The huge spike in oil prices CL.1, -5.14%  following Saturday’s attack on Saudi Arabia’s oil processing facilities that took out half of the kingdom’s production is likely to have ripple effects for months.

Such a negative supply shock — implying lower output and higher prices — is not something central banks are equipped to address as their policy tools are designed to affect aggregate demand.

While persistently low inflation may be less of a risk in the short term, it may be offset by any negative effects the oil spike has on business and consumer confidence and any additional threats it poses to global growth, even once oil production is fully restored.

For the moment, then, you can put a question mark next to “persistently low inflation.”

Now, as long as the U.S. economy is “in a good place,” as Powell and his minions are wont to say, risk management will be the order of the day. Watch the risks to determine the management, or policy, strategy.
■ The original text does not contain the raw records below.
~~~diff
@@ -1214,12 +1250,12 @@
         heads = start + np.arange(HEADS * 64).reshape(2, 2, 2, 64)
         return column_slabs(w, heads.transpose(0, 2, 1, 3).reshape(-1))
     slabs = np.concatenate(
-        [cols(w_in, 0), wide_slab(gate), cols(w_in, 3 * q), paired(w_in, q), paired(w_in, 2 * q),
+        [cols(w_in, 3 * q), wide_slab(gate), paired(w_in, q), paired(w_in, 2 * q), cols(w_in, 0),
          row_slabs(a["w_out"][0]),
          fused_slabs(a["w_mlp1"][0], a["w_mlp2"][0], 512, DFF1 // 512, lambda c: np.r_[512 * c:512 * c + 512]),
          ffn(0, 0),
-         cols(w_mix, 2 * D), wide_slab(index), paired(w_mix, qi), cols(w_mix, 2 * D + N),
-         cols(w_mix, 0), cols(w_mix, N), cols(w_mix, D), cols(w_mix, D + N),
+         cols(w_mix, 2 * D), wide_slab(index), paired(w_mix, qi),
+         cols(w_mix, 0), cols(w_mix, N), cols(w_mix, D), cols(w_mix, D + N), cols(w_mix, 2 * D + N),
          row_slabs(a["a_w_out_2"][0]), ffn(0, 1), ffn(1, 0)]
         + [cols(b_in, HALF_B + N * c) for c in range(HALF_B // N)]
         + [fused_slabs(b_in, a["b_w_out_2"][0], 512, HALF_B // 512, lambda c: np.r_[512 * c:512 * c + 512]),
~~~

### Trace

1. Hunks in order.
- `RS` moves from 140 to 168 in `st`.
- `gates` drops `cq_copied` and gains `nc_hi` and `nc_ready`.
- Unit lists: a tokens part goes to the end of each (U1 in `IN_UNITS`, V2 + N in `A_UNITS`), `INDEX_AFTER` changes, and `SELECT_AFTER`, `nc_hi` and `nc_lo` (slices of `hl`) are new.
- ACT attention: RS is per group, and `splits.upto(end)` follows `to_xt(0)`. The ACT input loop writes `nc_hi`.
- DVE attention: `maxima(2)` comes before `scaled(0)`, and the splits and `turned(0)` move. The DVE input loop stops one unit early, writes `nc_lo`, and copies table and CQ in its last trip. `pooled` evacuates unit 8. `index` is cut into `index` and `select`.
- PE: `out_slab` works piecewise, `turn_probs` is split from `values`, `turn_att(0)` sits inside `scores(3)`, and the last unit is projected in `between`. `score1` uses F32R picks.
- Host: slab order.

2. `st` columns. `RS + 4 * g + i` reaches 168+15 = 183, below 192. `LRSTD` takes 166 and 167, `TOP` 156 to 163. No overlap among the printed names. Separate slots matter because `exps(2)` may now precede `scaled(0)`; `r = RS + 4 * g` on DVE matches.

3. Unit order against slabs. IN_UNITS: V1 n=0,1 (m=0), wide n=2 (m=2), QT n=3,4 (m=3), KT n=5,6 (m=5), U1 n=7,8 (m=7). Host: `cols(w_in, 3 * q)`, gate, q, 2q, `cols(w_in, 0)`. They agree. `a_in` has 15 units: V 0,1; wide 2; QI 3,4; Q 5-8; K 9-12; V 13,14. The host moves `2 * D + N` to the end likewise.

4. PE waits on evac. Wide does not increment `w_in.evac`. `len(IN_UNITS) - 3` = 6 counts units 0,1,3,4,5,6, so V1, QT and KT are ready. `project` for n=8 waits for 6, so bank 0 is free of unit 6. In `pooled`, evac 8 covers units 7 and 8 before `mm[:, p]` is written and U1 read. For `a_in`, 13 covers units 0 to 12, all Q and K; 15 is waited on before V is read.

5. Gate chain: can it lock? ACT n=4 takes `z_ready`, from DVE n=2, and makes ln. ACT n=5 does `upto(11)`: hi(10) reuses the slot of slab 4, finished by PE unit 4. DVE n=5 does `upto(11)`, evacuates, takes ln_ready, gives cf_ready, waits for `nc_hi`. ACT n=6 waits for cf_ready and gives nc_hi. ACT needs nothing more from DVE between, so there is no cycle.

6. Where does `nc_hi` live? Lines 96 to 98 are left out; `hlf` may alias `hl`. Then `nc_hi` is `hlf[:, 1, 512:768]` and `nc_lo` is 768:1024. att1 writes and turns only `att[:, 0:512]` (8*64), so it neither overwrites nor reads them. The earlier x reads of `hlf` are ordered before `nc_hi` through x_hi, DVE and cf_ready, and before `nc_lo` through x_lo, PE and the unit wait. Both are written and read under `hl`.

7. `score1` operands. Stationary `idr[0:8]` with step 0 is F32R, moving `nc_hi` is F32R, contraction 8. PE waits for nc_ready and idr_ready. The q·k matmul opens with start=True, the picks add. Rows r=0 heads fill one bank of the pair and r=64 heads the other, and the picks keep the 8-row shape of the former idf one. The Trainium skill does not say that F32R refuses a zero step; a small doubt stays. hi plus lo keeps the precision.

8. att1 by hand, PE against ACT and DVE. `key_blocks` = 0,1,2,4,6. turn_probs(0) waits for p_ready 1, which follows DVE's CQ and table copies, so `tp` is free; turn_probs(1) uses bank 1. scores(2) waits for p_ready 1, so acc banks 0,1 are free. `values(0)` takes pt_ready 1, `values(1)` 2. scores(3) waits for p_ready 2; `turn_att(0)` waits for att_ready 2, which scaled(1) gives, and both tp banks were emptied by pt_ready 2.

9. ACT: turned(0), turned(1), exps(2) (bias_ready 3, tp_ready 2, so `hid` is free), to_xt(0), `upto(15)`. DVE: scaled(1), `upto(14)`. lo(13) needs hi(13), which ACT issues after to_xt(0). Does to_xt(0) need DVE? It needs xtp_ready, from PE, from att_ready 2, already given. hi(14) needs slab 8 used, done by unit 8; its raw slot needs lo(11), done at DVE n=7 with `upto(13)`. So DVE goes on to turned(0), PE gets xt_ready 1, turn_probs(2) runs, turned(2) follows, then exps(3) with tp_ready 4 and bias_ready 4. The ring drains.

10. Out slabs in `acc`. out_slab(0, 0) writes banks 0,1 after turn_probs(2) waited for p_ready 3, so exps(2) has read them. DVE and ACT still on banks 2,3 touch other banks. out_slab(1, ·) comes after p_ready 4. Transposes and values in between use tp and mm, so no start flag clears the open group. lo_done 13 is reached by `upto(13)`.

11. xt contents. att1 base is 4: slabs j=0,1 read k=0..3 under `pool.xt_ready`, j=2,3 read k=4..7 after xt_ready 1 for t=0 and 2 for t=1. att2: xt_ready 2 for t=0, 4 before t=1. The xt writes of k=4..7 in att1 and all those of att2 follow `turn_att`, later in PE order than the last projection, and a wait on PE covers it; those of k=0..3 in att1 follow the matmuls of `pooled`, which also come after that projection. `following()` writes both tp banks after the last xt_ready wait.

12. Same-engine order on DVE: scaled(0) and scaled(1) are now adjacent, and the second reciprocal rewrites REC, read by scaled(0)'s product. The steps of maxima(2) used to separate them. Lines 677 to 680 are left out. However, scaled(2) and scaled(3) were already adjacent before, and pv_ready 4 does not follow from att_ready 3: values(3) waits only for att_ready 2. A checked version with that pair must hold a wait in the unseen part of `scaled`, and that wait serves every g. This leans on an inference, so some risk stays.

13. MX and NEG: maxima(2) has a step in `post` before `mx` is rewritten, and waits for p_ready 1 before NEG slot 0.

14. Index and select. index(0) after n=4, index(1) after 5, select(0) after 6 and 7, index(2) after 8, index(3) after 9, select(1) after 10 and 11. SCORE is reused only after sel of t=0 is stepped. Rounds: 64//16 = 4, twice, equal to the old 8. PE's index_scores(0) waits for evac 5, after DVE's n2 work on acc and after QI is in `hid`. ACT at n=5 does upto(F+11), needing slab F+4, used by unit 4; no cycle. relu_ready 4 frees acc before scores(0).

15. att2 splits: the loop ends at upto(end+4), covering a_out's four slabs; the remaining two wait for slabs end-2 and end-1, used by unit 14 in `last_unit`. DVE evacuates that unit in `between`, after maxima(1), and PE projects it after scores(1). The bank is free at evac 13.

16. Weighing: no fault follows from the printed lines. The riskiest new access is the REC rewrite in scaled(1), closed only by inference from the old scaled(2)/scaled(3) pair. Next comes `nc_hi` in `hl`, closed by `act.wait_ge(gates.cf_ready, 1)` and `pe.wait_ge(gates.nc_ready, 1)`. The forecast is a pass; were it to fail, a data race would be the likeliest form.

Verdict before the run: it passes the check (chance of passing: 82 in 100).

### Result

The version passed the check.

If and when the U.S. consumer, who has been powering the economy and shows no sign of fatigue, decides to pull back, all bets are off. The 75-basis-point “mid-cycle adjustment” that many economists expect by the end of the year — similar to the Fed’s response in 1994-1995 and in 1998 — will yield to a full-blown easing cycle.

At that point, risk management will give way to “whatever it takes” at a time when global central banks may not have the resources needed to deliver on that promise.